On peut situer dans les années 70, le basculement de l’Europe dans la résignation face à une croissance molle et un chômage fort, choix apparemment inéluctable imposé par la contrainte extérieure et, au premier chef, par la mondialisation, relayée par les institutions internationales.
Cette rupture historique initiée en Grande-Bretagne par Margaret Thatcher, en réaction à l’arrogance des syndicats et relayée aux Etats-Unis par Ronald Reagan, a été paradoxalement, en France, le fait d’un pouvoir socialiste, quand François Mitterrand, après l’échec spectaculaire de sa tentative de « socialisme réel dans un seul pays », a viré brusquement de bord, se ralliant à l’option tout aussi doctrinale d’un franc trop fort, de la désinflation compétitive et d’une contrainte européenne aveugle, concrétisée par les critères de Maastricht.

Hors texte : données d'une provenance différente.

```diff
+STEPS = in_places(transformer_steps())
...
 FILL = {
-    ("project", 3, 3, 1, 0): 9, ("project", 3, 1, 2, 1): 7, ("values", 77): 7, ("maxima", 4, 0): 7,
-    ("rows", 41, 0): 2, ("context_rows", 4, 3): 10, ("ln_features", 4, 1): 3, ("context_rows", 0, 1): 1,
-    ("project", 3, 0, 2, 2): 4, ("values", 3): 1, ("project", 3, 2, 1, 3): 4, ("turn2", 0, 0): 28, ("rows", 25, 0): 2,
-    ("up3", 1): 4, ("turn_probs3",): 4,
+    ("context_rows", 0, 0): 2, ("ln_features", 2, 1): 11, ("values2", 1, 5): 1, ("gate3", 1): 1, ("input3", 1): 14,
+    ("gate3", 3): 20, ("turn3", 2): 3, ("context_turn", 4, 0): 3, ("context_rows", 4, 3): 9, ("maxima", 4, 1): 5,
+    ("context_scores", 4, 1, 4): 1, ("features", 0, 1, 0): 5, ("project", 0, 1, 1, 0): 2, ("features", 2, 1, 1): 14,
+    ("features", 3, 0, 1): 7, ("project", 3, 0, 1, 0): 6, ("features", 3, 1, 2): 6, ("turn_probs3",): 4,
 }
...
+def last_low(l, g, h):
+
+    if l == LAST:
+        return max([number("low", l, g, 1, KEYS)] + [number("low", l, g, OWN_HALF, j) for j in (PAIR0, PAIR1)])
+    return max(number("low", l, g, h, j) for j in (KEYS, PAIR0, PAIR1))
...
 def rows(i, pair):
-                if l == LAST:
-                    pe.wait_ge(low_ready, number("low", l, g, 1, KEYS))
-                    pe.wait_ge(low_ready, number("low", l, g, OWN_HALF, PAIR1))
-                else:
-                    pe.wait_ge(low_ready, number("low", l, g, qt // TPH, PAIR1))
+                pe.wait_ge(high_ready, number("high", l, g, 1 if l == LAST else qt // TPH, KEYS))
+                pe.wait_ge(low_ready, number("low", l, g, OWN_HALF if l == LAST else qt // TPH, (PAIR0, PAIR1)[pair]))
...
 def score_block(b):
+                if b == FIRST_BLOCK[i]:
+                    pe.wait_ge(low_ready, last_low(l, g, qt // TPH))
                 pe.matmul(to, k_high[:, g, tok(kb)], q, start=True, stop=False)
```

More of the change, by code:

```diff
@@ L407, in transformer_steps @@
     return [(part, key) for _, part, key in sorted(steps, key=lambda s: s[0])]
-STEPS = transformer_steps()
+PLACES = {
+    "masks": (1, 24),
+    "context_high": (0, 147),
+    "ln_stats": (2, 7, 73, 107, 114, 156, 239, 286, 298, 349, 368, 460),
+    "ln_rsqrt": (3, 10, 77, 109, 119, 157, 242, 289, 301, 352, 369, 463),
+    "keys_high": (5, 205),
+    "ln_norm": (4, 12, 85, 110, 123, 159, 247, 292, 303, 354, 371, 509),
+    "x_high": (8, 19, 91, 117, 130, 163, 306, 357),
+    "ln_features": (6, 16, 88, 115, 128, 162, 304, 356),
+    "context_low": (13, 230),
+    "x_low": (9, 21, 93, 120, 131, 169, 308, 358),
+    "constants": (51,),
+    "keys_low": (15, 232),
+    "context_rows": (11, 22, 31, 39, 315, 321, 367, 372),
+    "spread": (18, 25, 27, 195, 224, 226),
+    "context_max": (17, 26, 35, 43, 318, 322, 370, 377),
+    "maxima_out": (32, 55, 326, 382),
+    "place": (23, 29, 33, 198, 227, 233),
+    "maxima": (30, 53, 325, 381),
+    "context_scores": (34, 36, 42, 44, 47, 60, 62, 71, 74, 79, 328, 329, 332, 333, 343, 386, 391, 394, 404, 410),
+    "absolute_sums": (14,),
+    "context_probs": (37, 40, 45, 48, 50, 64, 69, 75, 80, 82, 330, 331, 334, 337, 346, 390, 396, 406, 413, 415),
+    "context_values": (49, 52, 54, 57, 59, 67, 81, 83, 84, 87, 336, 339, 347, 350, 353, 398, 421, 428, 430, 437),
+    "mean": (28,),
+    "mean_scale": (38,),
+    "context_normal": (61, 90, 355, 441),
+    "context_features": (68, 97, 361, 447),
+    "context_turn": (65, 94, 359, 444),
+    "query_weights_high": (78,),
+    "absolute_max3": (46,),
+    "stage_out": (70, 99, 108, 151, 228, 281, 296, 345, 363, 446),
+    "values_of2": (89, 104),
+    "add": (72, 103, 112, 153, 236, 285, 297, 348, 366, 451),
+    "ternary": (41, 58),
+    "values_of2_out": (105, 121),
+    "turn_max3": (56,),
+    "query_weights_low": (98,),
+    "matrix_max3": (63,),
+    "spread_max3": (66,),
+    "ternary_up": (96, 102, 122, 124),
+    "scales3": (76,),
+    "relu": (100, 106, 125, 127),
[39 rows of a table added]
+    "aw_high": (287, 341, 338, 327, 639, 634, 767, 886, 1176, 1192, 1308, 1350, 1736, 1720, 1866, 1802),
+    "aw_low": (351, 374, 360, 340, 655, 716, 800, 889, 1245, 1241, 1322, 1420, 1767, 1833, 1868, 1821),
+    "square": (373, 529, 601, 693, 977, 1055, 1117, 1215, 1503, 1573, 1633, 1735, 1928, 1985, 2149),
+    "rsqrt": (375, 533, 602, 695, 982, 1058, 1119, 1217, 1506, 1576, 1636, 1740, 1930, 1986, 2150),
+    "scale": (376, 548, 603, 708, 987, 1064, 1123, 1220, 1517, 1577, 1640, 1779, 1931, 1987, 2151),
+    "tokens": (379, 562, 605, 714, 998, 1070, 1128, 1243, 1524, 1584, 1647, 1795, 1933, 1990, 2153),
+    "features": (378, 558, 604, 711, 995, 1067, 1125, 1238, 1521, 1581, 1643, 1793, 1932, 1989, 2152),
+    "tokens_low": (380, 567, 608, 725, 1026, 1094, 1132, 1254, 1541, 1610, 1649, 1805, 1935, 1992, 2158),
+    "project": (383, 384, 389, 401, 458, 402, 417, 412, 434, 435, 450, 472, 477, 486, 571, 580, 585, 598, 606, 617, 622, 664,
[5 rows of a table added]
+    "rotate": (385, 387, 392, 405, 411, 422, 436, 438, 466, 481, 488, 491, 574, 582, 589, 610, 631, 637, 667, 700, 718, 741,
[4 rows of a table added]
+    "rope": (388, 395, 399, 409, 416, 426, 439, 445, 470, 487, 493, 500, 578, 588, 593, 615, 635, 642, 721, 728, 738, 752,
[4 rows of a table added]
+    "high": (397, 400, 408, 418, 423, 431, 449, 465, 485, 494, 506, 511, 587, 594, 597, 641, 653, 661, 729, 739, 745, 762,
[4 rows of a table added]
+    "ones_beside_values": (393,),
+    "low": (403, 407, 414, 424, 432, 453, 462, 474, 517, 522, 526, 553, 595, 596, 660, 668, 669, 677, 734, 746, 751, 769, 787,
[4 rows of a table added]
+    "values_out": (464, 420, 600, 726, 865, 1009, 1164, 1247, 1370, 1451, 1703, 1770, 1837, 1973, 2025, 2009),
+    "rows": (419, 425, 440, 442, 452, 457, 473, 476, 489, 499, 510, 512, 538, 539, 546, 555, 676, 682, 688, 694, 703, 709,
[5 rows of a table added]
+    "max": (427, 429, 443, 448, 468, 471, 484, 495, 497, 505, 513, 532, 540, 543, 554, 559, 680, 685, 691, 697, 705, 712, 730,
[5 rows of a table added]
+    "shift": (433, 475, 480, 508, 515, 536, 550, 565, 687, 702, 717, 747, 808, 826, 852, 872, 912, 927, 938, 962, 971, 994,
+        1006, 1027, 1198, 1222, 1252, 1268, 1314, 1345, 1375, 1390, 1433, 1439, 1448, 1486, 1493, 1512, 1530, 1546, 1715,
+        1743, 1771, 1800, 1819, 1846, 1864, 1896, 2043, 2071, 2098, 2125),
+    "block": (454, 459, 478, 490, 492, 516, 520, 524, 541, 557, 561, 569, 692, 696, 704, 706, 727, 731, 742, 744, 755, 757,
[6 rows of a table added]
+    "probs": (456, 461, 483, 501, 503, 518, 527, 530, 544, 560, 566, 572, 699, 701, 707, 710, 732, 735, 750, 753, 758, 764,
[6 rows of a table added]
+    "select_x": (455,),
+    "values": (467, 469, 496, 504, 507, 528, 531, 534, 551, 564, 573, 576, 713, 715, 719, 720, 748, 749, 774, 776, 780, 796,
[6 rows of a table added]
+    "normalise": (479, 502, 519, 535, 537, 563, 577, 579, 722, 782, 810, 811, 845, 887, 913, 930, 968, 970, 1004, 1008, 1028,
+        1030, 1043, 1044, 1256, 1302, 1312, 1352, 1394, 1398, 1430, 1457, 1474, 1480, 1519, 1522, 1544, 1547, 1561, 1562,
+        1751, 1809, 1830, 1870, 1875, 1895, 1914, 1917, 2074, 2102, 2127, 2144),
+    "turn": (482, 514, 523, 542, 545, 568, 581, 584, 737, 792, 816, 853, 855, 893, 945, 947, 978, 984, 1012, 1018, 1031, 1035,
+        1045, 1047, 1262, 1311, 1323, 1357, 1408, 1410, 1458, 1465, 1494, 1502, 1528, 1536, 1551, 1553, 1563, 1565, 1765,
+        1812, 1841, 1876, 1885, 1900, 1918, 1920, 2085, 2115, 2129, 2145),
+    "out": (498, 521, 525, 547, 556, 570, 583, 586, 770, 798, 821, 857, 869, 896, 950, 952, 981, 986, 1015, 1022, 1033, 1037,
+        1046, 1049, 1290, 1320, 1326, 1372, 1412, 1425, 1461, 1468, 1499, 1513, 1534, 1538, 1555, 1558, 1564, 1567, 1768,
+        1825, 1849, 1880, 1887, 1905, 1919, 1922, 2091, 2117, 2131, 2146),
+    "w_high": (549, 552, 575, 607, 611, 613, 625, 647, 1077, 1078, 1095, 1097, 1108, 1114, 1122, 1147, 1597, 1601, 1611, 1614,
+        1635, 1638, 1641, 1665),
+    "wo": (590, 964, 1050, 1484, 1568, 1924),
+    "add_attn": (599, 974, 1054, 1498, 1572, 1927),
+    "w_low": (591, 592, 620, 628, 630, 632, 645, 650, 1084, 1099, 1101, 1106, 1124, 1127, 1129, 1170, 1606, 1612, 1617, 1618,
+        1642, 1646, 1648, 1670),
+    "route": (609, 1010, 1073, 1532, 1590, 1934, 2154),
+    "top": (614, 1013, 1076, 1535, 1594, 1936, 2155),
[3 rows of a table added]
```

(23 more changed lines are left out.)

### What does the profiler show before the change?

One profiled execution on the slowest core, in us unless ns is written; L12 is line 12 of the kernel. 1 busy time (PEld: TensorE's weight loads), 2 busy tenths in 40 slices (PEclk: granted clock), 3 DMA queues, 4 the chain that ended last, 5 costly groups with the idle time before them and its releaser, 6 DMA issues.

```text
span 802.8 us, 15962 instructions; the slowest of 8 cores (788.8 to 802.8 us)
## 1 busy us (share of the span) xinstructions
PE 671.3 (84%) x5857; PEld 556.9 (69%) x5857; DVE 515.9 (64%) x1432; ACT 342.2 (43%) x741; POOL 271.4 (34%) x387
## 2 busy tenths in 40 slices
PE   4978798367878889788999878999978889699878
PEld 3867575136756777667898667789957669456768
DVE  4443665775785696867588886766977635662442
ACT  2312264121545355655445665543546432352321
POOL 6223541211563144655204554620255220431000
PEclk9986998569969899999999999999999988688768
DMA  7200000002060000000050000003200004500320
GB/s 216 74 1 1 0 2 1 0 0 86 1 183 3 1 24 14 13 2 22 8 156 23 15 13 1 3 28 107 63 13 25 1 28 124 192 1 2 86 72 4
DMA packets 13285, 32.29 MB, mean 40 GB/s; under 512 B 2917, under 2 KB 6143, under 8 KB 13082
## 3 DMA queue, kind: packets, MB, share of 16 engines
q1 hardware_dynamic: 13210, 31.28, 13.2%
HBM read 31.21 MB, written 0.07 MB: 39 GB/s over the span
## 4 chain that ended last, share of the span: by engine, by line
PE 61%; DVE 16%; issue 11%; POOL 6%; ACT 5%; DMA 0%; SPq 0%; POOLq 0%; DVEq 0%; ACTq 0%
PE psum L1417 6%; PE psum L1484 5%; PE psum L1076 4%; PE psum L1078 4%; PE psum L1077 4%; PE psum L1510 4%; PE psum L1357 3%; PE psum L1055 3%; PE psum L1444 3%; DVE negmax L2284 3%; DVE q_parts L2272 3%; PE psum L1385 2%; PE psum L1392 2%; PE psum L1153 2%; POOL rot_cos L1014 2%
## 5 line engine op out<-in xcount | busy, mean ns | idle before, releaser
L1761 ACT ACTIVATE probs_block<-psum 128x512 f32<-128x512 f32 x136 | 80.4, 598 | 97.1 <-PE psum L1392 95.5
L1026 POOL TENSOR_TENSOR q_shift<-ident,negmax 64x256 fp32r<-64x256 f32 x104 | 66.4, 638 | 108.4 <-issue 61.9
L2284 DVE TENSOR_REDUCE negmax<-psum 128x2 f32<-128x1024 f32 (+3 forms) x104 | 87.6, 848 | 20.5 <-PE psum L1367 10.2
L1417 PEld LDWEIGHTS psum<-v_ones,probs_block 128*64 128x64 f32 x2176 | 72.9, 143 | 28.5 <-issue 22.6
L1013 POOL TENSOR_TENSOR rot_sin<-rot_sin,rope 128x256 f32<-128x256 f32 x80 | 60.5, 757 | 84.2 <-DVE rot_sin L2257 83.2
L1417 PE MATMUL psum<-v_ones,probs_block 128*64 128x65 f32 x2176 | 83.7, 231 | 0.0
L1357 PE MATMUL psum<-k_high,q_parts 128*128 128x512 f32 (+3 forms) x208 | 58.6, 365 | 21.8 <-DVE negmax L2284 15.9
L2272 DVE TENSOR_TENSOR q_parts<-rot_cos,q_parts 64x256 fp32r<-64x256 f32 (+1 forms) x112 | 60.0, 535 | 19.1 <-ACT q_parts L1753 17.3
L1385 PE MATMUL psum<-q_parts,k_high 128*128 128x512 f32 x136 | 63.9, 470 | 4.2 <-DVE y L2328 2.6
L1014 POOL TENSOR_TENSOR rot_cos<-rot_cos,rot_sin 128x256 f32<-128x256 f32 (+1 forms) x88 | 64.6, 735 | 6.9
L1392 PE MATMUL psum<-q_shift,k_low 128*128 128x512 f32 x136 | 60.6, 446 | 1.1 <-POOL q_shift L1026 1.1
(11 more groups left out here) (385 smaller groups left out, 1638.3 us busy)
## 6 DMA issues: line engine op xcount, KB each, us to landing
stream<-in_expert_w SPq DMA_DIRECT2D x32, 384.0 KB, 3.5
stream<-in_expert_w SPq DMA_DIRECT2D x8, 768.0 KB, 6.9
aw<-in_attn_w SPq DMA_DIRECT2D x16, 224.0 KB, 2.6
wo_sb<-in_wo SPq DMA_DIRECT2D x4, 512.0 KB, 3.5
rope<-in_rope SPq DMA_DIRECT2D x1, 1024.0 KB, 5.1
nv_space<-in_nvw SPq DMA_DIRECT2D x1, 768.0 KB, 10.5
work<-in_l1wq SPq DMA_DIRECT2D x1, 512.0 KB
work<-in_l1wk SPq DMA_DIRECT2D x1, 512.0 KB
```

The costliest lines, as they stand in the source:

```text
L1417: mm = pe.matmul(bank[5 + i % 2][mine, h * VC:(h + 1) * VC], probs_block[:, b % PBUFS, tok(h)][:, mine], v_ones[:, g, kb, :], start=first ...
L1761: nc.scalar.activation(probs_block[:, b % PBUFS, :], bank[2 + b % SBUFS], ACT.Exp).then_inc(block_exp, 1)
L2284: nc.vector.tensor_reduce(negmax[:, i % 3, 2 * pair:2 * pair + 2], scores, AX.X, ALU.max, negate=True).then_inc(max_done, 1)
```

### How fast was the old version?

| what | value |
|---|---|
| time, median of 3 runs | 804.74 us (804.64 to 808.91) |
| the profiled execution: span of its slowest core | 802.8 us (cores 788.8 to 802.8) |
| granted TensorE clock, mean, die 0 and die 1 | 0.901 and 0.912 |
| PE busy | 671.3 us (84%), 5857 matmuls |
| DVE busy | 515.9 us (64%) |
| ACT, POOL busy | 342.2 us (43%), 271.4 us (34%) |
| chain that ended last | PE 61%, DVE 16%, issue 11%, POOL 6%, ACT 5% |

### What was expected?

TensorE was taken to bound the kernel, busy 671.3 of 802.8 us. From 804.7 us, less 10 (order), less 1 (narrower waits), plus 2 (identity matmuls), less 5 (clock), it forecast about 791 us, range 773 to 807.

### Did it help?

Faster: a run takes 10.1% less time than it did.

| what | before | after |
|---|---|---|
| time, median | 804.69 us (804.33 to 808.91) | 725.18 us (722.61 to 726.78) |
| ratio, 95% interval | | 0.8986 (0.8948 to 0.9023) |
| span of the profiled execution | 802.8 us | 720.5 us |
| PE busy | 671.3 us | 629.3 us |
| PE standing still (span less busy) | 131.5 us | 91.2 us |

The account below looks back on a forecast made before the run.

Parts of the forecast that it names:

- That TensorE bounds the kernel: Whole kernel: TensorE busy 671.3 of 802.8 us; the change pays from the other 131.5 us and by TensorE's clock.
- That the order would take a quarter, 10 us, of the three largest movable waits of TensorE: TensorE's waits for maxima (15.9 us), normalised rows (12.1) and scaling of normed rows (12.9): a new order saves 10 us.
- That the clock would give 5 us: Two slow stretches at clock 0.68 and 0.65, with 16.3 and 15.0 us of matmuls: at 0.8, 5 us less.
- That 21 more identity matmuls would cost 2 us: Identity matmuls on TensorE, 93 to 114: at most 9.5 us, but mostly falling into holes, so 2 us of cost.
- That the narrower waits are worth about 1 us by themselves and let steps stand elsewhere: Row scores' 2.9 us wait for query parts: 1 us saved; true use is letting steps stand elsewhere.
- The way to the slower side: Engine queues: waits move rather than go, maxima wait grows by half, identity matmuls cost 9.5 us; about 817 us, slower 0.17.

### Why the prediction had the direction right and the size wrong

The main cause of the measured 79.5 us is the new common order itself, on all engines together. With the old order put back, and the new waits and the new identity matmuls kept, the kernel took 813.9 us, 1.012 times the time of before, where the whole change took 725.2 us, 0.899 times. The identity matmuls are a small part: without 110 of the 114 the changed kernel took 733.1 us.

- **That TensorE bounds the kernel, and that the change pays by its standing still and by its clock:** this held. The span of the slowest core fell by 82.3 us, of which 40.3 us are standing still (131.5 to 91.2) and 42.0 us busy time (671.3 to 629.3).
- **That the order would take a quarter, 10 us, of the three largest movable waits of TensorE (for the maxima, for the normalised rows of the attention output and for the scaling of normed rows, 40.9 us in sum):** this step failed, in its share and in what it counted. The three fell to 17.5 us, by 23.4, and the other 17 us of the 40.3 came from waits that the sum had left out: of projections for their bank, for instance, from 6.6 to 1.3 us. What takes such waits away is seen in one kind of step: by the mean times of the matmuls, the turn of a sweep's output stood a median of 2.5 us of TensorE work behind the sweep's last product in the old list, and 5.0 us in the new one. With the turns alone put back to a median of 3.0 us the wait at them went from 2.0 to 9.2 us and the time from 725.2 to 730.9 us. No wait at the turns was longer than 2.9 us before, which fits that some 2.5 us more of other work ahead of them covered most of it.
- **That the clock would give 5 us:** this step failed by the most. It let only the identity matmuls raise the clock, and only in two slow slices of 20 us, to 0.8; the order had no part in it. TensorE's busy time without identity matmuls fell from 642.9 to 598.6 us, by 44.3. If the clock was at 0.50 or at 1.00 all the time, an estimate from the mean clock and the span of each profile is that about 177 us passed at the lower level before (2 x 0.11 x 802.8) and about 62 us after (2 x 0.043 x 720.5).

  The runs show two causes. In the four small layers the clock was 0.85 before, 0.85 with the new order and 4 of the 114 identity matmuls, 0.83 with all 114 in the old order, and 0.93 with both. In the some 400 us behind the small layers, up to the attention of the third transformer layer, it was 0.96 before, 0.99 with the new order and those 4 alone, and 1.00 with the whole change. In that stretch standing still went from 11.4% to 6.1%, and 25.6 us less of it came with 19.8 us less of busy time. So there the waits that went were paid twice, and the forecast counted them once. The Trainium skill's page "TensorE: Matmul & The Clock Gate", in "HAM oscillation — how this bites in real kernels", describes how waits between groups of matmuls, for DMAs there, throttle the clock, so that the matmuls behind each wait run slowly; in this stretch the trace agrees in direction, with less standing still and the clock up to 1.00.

Peu après, la chute du système soviétique a semblé enterrer définitivement la possibilité d’un « autre modèle ». On peut estimer que cette pensée politique s’est mise en place à la fois par faiblesse, par peur de paraître anti-européen et par le jeu d’une insidieuse pression sur les intellectuels, obligés pour survivre de passer sous les fourches caudines des bailleurs de fonds (universitaires sous payés courant après les contrats, écrivains en mal d’éditeurs, intervenants opportunément infiltrés par les médias…).
Les dirigeants de la vieille Europe donnent l’impression de s’accommoder d’une croissance molle qui conduit inéluctablement au recul de l’Etat et à la privatisation des services publics. Ces politiques ont entraîné l’accumulation d’une dette insupportable, fruit du laxisme des gouvernements successifs depuis trente ans, en France notamment, avec une acceptation malheureusement unanime. Il faut avec courage changer de cap.